##### Source material #####

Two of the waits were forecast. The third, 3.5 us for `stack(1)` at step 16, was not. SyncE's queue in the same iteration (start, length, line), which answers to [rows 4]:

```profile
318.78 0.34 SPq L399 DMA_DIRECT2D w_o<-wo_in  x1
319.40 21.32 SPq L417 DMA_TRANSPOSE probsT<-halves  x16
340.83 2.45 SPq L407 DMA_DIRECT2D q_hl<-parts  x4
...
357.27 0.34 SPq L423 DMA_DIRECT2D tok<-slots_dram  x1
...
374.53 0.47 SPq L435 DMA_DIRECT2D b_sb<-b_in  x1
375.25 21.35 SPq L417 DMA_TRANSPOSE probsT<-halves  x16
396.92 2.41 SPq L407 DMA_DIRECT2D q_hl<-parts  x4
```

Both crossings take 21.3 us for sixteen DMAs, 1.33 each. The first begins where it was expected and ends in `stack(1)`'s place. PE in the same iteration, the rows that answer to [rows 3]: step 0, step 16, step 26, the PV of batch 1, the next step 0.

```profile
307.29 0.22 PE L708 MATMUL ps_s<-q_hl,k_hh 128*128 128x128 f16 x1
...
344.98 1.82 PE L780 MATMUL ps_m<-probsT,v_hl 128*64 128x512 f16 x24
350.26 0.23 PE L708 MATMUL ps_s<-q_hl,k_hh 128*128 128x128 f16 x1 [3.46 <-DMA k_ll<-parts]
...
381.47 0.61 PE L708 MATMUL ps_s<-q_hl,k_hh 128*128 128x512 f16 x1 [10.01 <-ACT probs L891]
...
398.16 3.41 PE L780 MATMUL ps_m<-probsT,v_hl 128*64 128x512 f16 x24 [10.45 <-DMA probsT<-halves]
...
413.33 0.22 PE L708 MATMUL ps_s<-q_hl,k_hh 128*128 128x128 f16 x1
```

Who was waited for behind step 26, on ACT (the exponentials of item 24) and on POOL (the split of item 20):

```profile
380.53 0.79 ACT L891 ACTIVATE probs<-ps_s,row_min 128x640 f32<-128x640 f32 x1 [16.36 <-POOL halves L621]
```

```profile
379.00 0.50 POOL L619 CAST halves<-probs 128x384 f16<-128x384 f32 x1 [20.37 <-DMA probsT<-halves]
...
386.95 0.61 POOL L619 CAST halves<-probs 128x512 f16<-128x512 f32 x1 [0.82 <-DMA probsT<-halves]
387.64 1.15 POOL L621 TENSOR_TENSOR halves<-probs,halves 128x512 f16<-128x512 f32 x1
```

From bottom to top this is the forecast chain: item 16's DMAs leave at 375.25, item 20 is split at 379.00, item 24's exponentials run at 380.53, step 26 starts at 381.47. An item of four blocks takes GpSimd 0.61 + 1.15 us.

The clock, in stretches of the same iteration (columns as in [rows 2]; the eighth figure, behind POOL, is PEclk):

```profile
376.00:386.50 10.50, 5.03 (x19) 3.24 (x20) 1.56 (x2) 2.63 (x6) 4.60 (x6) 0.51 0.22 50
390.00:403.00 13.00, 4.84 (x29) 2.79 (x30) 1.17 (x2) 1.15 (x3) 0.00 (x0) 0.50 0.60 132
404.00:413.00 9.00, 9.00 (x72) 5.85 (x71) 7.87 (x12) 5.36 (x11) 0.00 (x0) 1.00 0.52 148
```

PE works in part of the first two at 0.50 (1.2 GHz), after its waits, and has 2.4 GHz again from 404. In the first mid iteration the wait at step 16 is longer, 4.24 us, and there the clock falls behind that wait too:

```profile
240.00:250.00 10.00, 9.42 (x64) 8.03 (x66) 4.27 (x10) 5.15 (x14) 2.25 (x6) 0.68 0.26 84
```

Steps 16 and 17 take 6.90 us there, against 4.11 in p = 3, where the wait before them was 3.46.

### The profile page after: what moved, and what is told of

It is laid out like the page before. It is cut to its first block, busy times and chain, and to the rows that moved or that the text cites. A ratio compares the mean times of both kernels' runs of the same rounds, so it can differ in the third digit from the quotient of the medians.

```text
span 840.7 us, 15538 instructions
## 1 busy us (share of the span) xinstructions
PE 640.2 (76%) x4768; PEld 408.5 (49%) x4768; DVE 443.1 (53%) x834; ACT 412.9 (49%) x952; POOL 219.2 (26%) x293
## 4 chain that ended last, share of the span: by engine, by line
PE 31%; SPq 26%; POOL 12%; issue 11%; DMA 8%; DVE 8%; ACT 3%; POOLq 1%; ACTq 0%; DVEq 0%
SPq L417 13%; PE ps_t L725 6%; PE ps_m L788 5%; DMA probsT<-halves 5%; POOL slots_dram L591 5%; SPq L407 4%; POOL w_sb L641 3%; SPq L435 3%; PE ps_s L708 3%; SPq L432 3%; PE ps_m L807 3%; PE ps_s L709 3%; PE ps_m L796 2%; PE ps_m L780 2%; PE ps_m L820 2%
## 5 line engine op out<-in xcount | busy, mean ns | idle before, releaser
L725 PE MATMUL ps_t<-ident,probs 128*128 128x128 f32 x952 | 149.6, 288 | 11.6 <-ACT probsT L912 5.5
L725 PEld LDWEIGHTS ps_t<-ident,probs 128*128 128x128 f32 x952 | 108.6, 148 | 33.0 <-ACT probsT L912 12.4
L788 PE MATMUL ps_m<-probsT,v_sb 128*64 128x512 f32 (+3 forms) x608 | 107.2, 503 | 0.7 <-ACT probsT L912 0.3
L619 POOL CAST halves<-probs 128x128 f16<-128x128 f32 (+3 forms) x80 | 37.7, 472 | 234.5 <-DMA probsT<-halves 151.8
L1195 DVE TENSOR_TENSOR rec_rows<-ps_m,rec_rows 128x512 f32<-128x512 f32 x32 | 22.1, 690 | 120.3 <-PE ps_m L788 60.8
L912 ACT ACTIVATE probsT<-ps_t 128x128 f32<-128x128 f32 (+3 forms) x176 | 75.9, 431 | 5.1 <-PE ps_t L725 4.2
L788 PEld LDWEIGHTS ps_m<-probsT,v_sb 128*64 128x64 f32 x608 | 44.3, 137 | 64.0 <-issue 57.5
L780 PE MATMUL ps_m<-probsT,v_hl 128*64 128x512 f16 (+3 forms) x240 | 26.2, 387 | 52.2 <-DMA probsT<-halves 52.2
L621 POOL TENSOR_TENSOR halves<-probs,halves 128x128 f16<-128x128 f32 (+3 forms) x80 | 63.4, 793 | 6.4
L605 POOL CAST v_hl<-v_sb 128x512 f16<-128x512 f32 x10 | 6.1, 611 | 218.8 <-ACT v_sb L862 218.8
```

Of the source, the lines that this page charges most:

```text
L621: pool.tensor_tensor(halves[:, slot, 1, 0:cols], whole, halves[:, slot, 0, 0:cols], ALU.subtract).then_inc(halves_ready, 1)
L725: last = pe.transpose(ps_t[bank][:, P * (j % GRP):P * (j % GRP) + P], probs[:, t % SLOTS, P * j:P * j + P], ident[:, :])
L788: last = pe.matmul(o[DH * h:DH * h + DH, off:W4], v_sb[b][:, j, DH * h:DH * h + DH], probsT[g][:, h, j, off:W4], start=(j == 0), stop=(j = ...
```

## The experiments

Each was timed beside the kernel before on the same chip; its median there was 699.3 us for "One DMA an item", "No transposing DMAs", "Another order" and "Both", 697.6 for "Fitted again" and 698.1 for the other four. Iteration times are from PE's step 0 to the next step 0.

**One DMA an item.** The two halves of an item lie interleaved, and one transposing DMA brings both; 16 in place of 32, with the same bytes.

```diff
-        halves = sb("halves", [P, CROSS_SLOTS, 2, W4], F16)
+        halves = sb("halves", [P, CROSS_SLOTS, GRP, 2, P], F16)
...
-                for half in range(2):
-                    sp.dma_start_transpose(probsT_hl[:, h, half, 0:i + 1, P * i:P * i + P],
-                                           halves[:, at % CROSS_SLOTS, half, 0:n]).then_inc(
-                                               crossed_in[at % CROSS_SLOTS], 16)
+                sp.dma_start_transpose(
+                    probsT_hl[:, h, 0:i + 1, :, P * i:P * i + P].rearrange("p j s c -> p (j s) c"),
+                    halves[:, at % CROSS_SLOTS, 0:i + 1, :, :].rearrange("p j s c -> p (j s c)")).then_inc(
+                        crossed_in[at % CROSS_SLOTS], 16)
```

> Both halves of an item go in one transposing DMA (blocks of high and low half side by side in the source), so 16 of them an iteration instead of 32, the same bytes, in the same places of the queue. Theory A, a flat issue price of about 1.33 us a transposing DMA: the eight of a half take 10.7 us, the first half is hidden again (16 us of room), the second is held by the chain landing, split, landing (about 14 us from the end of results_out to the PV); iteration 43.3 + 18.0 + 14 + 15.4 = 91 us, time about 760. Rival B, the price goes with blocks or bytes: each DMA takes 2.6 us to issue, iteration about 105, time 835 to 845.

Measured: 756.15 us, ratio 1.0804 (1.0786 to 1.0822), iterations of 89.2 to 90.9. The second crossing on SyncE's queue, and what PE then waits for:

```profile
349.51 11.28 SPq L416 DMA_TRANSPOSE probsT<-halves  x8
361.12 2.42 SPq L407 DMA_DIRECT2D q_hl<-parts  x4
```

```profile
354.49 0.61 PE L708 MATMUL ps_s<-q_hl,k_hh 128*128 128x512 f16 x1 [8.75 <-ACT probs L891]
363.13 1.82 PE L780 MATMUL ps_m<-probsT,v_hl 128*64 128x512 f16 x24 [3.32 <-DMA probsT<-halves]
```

#####

**Instructions to follow**
A single number is the answer here: how many lines above carry the string "this"?

**Task response**
2